Cinema

Lubo, Giorgio Diritti racconta la terrificante pulizia etnica in Svizzera fino al 1972. Nel cast Franz Rogowski

di Davide Turrini

“Ho visto anche degli zingari felici”. A guardar bene Lubo, il quinto lungometraggio in 18 anni di Giorgio Diritti, in Concorso a Venezia 80, ti accorgi che non sembra un film “alla Diritti”. Prima un trauma individuale, poi un decisivo scambio d’identità, infine uno stringato j’accuse politico prendono una strada piuttosto differente rispetto alla tensione dialettica tra spirito e materia dei precedenti film del regista bolognese. Lo sguardo di Diritti accompagna la fuga di Lubo Moser (Franz Rogowski, attore spontaneamente sdoppiabile), uno jenisch o zingaro bianco, saltimbanco con moglie, figli, carrozze e animali che nel 1939 viene chiamato a difendere il confine svizzero dalla possibile invasione nazista. Abbandonati i suoi familiari, disperso a fare da piantone in un imbiancato paesino di montagna, Lubo viene a sapere che la moglie è stata uccisa dai gendarmi. Questi le hanno strappato i figli per poi farli rieducare in quello che diventerà un tentativo eugenetico di pulizia etnica denominato Kinder der landstrasse. Lubo farà di tutto per ritrovarli anche commettendo un omicidio e rubando. Ed è proprio in questa nuova casuale condizione di uomo ricchissimo (“ne ha per sopravvivere bene per il resto dei suoi giorni”), tutto salotti, cene e incontri nell’alta società di Zurigo, Bellinzona e poi nell’italiana Verbania (a proposito: gran lavoro di location altro che Ferrari di Mann) come generoso uomo d’affari in oggetti preziosi, che il protagonista invece dello struggersi classico dei dropout dirittiano, si trova parecchio a suo agio.

Animalesco, irrequieto, finemente magico, Lubo in elegante giacca e cravatta fa strage di cuori e (altra novità nel cinema di Diritti) consuma rapporti carnali lasciando una scia di amanti di ogni età e ceto sociale – da ricche signore a cameriere – straziate nell’anima.

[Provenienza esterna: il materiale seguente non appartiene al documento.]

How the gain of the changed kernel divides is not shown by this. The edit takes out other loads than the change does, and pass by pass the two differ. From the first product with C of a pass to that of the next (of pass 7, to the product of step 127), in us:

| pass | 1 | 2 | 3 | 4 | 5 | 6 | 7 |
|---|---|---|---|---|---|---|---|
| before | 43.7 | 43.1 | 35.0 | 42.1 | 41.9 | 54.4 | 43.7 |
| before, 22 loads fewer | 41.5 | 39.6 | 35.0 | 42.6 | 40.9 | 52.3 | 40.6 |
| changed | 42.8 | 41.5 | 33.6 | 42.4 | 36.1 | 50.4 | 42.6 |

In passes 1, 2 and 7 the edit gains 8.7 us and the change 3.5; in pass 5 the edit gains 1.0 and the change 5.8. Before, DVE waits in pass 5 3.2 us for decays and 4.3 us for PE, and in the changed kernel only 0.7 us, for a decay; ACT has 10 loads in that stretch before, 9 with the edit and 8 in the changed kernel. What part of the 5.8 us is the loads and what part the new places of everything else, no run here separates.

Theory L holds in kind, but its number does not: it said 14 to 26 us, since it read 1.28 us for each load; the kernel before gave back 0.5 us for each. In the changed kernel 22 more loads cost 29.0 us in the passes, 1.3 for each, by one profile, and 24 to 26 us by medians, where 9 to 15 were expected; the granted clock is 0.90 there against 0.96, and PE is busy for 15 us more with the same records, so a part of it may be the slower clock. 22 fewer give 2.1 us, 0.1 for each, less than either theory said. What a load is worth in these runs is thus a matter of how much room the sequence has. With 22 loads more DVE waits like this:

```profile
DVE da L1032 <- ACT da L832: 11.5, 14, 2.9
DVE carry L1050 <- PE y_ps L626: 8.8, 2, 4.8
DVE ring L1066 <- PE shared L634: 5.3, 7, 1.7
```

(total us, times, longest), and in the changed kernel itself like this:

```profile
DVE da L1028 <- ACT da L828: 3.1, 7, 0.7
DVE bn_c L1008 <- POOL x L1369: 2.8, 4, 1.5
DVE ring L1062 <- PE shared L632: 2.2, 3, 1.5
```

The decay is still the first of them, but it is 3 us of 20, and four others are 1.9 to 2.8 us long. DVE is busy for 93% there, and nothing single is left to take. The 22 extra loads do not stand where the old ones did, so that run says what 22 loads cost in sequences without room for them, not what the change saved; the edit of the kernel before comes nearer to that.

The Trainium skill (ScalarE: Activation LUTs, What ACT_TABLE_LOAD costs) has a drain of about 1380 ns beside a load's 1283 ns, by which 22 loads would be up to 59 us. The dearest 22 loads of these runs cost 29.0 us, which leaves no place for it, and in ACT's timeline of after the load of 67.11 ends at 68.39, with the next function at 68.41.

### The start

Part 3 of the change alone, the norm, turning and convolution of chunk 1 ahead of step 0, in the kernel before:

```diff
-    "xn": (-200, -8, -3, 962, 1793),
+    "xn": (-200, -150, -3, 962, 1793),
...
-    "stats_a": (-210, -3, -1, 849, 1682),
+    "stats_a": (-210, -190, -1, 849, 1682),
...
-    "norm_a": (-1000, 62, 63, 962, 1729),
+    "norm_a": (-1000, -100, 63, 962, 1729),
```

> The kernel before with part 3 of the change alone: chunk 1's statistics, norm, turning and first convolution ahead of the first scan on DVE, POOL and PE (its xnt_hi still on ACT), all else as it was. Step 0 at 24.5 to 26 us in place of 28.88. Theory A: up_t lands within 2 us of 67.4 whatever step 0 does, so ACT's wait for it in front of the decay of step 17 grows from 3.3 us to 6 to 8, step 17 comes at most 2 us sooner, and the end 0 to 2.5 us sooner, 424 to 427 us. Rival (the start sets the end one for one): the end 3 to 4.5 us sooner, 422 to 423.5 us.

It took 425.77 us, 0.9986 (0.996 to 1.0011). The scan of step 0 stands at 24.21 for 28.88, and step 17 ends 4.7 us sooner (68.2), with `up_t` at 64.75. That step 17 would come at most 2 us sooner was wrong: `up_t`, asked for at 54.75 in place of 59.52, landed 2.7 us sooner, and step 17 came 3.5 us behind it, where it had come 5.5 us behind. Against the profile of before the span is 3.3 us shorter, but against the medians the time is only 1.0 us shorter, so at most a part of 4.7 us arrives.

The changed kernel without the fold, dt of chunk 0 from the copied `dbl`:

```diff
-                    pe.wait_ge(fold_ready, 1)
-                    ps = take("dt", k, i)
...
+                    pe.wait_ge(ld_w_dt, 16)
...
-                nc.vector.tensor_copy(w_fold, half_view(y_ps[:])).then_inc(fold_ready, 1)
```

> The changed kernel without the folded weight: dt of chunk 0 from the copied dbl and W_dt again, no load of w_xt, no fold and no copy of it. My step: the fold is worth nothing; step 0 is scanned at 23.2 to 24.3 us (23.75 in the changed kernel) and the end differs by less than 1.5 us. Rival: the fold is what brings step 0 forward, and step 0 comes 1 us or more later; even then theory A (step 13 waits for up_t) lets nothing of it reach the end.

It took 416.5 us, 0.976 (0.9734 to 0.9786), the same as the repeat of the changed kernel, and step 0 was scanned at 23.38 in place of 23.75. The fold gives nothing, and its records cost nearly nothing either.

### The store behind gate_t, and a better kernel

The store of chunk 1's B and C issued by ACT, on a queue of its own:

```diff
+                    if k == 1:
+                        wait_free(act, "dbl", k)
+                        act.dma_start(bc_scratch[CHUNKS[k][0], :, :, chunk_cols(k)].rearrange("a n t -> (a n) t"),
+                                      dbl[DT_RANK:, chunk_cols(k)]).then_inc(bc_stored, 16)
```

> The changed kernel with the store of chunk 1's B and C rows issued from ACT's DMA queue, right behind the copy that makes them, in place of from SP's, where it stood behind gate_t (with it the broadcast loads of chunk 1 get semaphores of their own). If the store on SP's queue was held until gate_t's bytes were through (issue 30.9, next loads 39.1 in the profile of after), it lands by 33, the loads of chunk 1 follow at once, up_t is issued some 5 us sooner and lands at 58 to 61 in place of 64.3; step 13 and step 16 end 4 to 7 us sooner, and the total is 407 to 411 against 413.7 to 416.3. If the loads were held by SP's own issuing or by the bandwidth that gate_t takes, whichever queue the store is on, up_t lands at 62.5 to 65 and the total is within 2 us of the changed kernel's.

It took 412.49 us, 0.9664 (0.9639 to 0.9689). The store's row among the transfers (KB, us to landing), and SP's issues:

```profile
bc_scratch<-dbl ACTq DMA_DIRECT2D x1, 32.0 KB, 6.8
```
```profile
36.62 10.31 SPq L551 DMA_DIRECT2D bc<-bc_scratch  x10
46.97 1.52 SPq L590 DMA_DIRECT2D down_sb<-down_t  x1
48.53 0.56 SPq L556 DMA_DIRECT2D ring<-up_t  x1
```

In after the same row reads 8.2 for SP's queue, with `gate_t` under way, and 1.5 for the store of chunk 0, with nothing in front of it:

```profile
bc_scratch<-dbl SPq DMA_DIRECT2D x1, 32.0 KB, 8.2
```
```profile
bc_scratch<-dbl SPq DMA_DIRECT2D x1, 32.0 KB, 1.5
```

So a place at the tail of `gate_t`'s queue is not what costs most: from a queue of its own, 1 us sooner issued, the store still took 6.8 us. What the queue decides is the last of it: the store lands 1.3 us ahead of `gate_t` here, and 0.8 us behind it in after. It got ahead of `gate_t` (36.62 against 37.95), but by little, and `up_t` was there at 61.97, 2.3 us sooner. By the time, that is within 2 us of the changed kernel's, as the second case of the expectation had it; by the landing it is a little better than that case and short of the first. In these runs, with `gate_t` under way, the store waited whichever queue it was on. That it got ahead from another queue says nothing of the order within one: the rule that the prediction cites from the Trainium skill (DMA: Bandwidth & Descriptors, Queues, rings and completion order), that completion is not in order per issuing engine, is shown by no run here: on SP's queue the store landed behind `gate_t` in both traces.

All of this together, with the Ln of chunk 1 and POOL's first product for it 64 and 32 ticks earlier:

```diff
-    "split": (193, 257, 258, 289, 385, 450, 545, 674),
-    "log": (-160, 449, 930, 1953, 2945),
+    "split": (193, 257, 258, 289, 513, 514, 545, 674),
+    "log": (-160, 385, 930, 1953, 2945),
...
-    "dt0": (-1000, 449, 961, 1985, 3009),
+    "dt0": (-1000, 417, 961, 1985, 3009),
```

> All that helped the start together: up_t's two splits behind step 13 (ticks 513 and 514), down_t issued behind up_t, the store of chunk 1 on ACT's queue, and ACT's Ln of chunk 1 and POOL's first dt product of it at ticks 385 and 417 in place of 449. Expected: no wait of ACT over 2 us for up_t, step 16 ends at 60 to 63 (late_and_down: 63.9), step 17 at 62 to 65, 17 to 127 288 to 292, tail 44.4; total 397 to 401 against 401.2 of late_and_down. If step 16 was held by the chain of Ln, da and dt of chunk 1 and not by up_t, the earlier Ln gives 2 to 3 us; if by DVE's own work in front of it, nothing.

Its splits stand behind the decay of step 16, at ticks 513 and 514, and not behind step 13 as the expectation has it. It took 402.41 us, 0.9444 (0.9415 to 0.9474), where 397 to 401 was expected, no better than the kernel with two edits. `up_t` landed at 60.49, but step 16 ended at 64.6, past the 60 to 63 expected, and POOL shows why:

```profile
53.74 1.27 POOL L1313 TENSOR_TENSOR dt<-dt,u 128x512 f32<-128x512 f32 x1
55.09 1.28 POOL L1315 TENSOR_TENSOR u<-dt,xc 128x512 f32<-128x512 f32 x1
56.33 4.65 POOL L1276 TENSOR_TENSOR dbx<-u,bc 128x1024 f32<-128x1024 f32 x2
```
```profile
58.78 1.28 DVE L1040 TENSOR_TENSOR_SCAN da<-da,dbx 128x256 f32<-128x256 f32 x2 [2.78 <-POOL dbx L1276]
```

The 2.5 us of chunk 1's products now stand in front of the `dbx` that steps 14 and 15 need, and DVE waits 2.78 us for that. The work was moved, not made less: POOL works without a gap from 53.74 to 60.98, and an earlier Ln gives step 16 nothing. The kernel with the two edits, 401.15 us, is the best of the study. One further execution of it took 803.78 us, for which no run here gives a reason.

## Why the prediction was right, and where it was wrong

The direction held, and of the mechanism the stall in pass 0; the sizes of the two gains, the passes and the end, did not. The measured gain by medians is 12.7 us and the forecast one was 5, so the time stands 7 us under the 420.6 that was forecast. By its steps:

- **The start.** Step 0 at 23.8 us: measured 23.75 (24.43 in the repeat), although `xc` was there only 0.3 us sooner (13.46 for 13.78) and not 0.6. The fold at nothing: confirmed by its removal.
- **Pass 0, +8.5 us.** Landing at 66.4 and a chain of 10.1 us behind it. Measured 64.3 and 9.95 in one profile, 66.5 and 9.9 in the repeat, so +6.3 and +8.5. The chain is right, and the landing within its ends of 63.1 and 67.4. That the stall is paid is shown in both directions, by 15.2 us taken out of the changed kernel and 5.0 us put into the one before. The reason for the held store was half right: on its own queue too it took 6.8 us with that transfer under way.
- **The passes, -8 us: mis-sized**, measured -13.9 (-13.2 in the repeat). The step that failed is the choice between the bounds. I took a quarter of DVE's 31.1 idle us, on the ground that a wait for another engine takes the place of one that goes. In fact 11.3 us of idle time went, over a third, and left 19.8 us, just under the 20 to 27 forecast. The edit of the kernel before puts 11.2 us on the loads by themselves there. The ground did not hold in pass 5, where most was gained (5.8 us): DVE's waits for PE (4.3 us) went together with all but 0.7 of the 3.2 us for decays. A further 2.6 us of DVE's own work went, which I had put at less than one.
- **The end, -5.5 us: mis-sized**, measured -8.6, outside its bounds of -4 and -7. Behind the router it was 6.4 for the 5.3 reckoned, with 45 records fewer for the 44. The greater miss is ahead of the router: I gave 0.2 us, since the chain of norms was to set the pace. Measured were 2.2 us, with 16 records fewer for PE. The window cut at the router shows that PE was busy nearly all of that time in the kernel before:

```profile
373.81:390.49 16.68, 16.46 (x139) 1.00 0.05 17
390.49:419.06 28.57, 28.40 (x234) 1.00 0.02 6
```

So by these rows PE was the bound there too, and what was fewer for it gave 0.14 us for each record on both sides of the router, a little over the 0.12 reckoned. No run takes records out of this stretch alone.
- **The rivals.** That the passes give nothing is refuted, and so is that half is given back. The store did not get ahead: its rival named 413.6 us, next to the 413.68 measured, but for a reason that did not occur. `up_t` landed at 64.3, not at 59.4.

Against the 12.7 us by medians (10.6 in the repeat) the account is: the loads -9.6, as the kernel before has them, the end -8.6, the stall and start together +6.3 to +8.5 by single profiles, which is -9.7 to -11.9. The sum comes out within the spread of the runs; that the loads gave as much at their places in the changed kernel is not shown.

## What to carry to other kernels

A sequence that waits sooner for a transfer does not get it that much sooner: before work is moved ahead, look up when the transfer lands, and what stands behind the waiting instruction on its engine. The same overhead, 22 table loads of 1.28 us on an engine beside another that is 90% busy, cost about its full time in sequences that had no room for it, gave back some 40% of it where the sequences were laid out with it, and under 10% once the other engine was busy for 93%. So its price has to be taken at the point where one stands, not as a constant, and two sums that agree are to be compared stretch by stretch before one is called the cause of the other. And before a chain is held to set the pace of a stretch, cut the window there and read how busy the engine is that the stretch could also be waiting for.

Va anche detto che in un film di tre ore abbondanti, il blocco dello scambio d’identità arriva dopo non tanto e dura parecchio, un’oretta e qualcosa di più, diventando centrale e centripeto per l’economia dell’opera fiume. In certi momenti ti dimentichi quasi che Lubo stia disperatamente cercando tracce dei suoi figli, spacciandosi per benefattore di istituti scolastici privati dove potevano essere stati deportati. E questo non è necessariamente un male, anzi. Diritti affronta il blocco centrale di Lubo con puntuale maestria tecnica, in modo esteticamente aggraziato, non cambiando mai passo sì, ma lasciando che l’alone di mistero attorno all’identità fittizia del protagonista diventi sempre più flebile e sottile. A quel punto quando l’epopea dello zingaro iroso ma comunque un po’ felice sembra chiudersi (qualcuno pare riconoscerlo, un rapporto di sesso diventa di grande amore) ecco che giunge un lungo finale, finanche precipitoso, dove si spinge in superficie il dato storico da stigmatizzare. È qui che Lubo funziona meno. Sembra un paradosso: chissà magari con mezz’ora in più di girato, quasi quattro ore di film, con qualche vuoto e silenzio in più, si sarebbe sentito meno lo scarto. Ad ogni modo nel finale emergono i dettagli reali della terrificante pulizia etnica compiuta da uno stato democratico come quello svizzero tra gli anni trenta e il 1972: probabilmente 2000 bambini tolti alle coppie jenisch per essere rieducate in collegi, poi adottati non senza episodi tragici di fuga, violenza e pedofilia.